Марго улыбнулась в ответ. Я знала, что ее стиль был более практичным, естественным, искренним.
— Ну, я была учителем рисования в средней школе, так что не могу винить тебя в этом. Говорят, что те, кто не может делать — учит, что в большинстве случаев правда. Но с искусством все иначе. Напоминает людей, которые учат писать. Одно дело быть талантливым, но в мире много талантливых художников. И совсем другое — заставить мир обратить на себя внимание, сделать так, чтобы мир захотел заметить твои работы. — Она пожала плечами. — Я счастлива, что меня не заметили. Молодой вышла замуж, учила детей, которые иногда были талантливыми, но в основном просто засранцами. — Подруга посмотрела на меня. — Некоторые из особенных были талантливыми засранцами.

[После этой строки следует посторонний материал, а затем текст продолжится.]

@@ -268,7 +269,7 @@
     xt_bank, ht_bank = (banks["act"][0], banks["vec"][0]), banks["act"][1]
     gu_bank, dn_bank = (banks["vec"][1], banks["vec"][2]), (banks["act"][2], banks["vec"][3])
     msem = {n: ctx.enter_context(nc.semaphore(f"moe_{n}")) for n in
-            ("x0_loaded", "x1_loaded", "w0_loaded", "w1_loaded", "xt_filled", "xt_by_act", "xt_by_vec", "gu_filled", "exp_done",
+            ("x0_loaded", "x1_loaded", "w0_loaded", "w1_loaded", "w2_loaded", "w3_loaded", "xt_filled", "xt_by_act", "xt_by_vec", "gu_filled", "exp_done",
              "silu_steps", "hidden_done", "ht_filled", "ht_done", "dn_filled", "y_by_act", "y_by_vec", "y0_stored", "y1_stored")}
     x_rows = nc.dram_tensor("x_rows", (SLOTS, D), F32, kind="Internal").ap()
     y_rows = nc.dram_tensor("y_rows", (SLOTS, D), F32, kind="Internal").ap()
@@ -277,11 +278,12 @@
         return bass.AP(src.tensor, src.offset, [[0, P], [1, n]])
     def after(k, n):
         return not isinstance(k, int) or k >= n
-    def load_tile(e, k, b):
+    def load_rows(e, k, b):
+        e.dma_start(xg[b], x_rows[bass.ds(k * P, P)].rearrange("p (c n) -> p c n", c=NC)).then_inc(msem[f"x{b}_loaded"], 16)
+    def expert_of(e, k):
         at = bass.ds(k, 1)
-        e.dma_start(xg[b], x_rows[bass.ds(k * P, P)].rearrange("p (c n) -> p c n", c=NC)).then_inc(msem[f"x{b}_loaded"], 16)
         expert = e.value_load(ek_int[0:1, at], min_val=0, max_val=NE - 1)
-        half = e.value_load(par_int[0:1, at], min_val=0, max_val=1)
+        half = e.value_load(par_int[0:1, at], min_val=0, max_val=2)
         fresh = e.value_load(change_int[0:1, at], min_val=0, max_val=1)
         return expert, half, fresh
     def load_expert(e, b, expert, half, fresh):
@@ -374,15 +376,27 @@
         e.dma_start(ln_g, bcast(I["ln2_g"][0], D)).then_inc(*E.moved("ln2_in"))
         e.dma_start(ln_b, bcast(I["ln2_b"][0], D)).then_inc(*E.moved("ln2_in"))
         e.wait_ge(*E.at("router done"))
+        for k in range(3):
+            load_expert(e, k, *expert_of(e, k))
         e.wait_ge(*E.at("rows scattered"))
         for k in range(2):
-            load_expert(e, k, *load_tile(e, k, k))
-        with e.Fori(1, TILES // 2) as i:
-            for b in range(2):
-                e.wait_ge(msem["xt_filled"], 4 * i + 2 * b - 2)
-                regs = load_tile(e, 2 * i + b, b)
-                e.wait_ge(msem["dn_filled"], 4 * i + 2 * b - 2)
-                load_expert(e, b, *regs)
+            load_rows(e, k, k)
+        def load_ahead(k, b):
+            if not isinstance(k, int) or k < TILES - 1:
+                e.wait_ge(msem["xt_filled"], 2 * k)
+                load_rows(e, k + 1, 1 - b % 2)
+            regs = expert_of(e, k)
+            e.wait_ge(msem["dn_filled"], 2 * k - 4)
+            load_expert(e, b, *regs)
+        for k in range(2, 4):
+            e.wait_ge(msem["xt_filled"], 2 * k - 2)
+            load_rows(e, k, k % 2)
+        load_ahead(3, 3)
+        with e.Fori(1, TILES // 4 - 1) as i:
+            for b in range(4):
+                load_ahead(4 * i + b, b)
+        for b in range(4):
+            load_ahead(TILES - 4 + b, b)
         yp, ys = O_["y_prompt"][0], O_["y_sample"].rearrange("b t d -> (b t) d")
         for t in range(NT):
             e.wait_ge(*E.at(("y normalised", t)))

Я удивила саму себя, снова улыбнувшись. По-настоящему. Потому что Марго была права. Я как раз из этих «талантливых засранцев».
— Мое дело приносило мне радость. Помощь, оказанную ученикам, которые в ней нуждались, даже одному из тысячи, того стоила. Зарплата была отстойной, но нам не нужны были деньги. Я продавала картины и получала за них достаточно денег, чтобы прокормиться. Мне хватало и на большее. Мой муж был моей полной противоположностью. Надевал костюм на работу. Относился к себе довольно серьезно. Заработал кучу денег. И не мог отличить Моне от картины, нарисованной пальцами.